Kernels
One of the most important parts of our method is modelling the 2-D probability distribution of observing a star with particular intrinsic magnitudes in the Hess diagram space. We refer to these 2-D probability distributions as "kernels" throughout, as our process is conceptually similar to constructing a kernel density estimate. This document describes how these kernels are constructed and what assumptions are made to do so.
Our implementation is underpinned by the assumption that all kernels can be described the family of 2-D Gaussian probability distributions. To derive these 2-D distributions, we begin with 1-D distributions for each photometric filter used in the analysis.
We assume random photometric errors in the observed photometric catalog can be approximated as Gaussian. This is generally a good assumption for the space-based imaging used for resolved SFHs (e.g., HST and JWST) as long as the photometric completeness is high (greater than, perhaps, 50%). At low completeness, the error distributions become skewed and would be better modelled by something like a skew-normal distribution, which we do not presently consider.

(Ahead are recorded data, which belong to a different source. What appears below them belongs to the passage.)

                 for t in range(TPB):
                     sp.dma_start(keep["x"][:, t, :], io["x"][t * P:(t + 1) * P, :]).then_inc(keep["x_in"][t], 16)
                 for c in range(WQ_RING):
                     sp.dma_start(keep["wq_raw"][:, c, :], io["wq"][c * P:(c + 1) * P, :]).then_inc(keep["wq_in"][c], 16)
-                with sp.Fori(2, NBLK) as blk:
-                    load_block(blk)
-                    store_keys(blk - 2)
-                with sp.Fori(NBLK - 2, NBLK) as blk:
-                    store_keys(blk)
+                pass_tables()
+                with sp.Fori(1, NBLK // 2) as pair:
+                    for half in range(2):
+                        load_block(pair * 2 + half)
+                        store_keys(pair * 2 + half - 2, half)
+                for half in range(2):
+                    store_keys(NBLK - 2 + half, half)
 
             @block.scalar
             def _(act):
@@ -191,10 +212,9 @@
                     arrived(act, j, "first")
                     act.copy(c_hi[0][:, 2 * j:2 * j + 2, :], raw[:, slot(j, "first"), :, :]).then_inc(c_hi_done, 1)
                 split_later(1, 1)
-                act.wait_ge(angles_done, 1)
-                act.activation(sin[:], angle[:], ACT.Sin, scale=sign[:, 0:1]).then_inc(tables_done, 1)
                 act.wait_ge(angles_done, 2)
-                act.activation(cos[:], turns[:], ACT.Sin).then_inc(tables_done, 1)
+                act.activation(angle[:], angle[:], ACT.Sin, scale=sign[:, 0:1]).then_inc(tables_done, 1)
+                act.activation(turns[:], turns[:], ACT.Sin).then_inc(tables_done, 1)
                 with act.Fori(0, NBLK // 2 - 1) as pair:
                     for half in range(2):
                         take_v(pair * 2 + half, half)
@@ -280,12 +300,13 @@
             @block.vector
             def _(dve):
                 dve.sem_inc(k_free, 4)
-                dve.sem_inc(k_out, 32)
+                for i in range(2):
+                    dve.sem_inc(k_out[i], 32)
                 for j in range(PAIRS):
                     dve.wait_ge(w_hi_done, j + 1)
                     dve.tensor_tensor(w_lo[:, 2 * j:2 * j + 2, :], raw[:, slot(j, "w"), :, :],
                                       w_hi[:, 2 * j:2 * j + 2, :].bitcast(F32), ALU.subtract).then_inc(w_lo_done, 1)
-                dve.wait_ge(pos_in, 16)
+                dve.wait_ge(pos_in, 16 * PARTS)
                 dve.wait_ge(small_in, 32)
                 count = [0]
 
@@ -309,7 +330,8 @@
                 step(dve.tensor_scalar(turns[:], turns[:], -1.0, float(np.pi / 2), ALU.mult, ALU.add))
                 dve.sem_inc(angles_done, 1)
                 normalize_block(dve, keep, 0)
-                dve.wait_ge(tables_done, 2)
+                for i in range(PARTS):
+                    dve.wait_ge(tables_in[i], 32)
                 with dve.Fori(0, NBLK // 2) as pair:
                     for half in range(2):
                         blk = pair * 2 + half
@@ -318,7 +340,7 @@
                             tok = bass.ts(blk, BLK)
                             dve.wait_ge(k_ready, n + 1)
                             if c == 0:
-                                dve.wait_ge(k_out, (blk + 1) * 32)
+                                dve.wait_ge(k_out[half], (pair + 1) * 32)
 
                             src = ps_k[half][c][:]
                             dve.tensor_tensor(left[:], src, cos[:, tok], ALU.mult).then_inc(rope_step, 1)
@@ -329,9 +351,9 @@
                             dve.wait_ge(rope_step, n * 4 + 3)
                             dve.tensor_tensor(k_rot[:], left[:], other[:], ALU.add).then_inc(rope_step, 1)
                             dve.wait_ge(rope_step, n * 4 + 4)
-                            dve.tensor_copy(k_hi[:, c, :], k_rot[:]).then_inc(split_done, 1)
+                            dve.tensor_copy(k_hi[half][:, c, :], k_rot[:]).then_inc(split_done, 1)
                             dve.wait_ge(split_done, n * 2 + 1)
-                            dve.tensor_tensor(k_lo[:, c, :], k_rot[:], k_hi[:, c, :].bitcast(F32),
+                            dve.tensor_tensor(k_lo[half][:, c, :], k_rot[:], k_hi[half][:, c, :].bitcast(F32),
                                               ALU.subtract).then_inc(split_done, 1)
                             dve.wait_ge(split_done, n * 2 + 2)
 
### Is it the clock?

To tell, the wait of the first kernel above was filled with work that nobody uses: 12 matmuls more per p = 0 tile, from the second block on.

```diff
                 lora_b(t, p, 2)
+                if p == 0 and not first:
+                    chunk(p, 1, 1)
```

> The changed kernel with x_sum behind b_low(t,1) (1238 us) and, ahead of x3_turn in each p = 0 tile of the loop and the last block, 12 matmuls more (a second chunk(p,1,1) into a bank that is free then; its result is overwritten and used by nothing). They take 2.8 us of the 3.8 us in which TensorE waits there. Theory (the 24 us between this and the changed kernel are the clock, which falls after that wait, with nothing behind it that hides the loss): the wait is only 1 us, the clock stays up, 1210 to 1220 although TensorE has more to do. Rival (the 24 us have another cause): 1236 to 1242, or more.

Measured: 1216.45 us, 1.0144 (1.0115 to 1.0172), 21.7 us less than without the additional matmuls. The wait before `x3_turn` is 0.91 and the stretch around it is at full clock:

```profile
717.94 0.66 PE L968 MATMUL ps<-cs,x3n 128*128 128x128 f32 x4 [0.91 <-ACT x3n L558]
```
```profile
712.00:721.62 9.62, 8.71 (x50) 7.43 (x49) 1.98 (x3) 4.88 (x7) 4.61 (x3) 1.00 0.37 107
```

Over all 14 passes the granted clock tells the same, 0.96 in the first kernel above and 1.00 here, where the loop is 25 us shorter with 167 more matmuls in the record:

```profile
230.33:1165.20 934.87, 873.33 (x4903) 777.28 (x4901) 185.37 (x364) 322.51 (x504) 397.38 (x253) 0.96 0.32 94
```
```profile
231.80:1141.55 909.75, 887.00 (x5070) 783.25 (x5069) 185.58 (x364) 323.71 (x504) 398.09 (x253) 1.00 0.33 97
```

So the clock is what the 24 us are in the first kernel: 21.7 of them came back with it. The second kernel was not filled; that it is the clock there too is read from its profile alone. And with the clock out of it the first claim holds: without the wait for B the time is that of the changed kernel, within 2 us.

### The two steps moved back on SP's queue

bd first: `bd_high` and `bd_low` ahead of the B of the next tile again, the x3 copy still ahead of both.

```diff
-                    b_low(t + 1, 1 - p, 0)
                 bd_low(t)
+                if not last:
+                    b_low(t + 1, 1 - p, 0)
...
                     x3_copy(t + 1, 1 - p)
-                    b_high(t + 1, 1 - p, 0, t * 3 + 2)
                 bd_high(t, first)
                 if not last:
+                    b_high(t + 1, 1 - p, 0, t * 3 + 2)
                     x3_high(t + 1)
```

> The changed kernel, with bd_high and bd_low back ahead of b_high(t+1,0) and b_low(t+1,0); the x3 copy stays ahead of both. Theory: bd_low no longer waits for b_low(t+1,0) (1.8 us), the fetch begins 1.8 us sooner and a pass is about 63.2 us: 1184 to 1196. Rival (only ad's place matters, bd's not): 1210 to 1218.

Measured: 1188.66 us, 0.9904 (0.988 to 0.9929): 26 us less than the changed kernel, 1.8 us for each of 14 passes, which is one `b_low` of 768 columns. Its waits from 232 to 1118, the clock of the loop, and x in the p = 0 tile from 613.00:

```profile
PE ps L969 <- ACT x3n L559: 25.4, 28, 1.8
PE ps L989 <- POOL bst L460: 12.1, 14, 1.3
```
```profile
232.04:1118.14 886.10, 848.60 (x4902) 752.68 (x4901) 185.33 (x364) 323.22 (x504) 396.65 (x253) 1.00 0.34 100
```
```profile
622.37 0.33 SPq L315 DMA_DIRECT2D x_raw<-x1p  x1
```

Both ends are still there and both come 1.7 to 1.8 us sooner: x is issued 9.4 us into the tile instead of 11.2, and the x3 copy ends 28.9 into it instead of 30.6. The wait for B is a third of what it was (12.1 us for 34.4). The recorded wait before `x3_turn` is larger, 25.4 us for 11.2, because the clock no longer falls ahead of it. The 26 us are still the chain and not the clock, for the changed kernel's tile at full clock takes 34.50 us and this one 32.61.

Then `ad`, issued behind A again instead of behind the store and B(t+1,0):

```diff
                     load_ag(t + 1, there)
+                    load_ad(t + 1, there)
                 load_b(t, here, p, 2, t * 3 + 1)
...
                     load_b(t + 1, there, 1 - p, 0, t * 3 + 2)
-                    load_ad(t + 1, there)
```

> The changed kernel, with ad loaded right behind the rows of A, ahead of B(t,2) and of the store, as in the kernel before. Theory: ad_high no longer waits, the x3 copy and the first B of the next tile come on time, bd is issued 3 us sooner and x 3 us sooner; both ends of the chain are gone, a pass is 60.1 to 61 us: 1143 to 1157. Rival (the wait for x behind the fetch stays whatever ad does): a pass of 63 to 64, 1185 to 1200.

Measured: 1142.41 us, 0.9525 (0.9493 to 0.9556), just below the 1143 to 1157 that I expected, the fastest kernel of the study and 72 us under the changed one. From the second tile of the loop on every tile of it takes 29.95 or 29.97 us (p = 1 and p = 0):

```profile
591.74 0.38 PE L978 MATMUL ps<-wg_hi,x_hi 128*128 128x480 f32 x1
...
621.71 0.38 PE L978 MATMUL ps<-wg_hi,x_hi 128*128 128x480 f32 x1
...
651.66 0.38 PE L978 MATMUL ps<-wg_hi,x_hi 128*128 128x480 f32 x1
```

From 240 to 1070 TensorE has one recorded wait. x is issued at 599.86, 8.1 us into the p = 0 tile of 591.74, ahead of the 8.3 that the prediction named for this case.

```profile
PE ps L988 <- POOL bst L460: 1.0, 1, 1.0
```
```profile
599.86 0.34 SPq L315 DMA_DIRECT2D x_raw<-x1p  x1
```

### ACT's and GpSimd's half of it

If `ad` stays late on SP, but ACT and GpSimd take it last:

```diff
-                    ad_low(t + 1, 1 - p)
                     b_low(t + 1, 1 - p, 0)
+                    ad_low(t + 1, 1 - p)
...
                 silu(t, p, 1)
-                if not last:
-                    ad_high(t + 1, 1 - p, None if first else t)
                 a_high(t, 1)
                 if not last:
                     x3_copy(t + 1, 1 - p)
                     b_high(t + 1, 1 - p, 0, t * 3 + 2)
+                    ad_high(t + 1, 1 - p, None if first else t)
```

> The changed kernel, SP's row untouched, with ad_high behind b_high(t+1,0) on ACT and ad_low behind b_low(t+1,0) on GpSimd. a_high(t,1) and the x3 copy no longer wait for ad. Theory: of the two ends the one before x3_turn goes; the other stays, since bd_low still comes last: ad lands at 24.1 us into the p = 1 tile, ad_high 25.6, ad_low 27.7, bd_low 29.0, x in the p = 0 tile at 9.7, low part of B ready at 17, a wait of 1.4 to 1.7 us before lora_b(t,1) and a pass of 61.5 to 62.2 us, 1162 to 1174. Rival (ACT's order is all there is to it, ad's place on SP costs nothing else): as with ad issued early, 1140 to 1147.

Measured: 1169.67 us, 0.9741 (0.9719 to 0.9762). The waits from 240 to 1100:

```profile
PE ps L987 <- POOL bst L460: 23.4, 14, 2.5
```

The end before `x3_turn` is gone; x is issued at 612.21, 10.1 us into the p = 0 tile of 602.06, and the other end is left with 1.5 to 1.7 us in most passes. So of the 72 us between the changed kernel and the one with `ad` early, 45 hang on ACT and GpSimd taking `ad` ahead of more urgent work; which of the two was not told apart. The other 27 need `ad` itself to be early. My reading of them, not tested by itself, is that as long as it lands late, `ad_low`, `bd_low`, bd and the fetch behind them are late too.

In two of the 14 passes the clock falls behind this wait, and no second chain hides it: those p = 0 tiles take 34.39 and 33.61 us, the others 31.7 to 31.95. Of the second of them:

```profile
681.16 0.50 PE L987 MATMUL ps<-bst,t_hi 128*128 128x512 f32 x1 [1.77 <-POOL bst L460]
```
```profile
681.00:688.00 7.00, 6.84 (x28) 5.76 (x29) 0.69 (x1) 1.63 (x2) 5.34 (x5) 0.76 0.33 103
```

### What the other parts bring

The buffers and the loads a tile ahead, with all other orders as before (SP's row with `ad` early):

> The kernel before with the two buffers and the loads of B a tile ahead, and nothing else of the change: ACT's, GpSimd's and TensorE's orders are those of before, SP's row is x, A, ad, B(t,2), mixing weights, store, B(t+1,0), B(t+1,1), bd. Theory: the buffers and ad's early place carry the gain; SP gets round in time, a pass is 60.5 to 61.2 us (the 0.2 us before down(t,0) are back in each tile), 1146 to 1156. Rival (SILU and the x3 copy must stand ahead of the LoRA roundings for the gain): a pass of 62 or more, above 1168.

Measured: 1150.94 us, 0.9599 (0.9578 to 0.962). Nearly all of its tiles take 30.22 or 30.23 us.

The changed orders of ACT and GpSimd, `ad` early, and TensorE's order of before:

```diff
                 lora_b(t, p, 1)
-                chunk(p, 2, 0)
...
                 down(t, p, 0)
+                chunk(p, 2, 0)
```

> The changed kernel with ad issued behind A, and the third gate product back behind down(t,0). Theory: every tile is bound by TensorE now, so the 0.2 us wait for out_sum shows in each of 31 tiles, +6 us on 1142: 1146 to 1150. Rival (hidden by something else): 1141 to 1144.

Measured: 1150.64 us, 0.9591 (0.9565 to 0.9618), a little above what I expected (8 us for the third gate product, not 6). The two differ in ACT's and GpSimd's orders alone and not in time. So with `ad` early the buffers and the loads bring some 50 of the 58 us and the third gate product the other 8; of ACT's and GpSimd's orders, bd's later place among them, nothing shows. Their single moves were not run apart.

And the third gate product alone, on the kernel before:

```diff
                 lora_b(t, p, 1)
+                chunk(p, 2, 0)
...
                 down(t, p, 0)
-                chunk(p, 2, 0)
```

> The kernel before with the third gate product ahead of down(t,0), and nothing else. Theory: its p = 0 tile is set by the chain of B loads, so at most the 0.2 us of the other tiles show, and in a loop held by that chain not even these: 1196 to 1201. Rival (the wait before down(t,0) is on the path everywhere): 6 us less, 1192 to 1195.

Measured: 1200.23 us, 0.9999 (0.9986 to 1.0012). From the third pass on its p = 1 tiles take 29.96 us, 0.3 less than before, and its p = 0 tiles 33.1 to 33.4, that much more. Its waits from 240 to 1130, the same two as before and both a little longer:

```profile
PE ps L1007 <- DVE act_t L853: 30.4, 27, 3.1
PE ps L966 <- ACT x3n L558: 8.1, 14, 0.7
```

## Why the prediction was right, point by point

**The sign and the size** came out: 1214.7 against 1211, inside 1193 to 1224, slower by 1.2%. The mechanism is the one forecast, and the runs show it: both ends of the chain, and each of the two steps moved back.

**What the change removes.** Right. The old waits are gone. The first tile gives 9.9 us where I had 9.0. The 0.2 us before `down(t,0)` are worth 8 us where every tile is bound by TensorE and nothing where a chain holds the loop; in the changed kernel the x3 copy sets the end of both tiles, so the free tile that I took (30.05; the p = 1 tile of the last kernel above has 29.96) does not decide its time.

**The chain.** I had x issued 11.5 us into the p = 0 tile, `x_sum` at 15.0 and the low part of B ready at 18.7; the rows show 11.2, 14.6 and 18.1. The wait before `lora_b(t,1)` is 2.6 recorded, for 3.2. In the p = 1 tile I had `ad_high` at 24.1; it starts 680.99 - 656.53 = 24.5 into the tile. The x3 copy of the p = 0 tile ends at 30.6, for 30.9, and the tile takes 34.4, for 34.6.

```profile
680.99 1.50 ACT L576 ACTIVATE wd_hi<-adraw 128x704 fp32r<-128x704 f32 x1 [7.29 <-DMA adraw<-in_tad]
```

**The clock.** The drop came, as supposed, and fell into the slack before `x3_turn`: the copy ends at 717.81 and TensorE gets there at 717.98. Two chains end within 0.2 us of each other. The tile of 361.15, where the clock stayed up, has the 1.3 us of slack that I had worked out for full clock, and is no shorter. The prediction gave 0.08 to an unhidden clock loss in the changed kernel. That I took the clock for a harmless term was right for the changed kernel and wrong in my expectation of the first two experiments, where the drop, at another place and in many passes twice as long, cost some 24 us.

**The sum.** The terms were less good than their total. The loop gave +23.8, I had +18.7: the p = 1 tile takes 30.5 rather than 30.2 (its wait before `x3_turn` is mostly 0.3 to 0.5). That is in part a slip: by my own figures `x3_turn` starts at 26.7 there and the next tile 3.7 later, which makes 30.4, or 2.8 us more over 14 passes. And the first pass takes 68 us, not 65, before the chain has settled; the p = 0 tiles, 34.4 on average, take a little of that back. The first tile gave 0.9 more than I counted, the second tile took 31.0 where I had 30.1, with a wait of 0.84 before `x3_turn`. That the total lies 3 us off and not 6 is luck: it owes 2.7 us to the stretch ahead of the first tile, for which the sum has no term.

We additionally require that the user can construct functions for each observed photomeric filter which, given a star's input intrinsic magnitude in a single filter $m_i$, return reliable measures for the average single-band photometric error; $\sigma(m_i)$. Assuming that the photometric errors in each band can be modelled as independent, we can derive, for a given $m_i$, the probability distribution of the observed magnitude $m_o$. We therefore have the 1-D probability distributions $P(m_o|m_i)$ for all filters.
In the case that imaging in three photometric filters are available and are used to construct a Hess diagram with a magnitude on the y-axis that does not appear on the x-axis (e.g., y=$R$ and x=$B-V$), then there is no covariance between the x and y axes and the 2-D Gaussian kernel is fully separable. We call this the "non-covariant" case.
In order to inject the kernel into the model Hess diagram, it must be integrated across the grid that defines the discretization. The integral of the non-covariant kernel across the Hess diagram pixel grid is entirely analytic, making evaluation easy and efficient. By integrating the kernel over the grid, the numerical precision is nearly independent of the grid resolution, which is not true of Monte Carlo (MC) based template construction algorithms.
In the case that imaging in only two photometric filters are available and are used to construct a Hess diagram with a magnitude on the y-axis that does appear on the x-axis (e.g., y=$B$ and x=$B-V$), then there is covariance between x and y axes. The initial implementation of this method neglected this covariance, and while the result was not catastrophic, it was certainly suboptimal. We now model the covariance explicitly. The covariance pattern does not permit a fully analytic integral as in the non-covariant case; instead, the inner integral (over, say, the x-axis) can be calculated analytically but the outer integral cannot. We therefore use Gauss-Legendre quadtrature to finish the integration over the second axis.
The types representing these kernels are not part of our public API, but we provide an example script examples/templates/kernels_example.jl
which illustrates the performance of these kernels. The output of this script is reproduced and explained below.
Consider a star taken from an isochrone with intrinsic magnitudes $B=20$, $V=19$, and $R=18$ with expected random photometric errors $\sigma_B=0.02$, $\sigma_V=0.03$, and $\sigma_R=0.05$. Our example randomly samples a large population of possible observed magnitudes given these intrinsic properties and compares the distribution of the MC sample to our kernels.
We consider first the non-covariant case:
which has the expected, non-rotated morphology.
We next consider the covariant case with the covariance pattern y=$B$ and x=$B-V$:
which we can see correctly models the covariance pattern.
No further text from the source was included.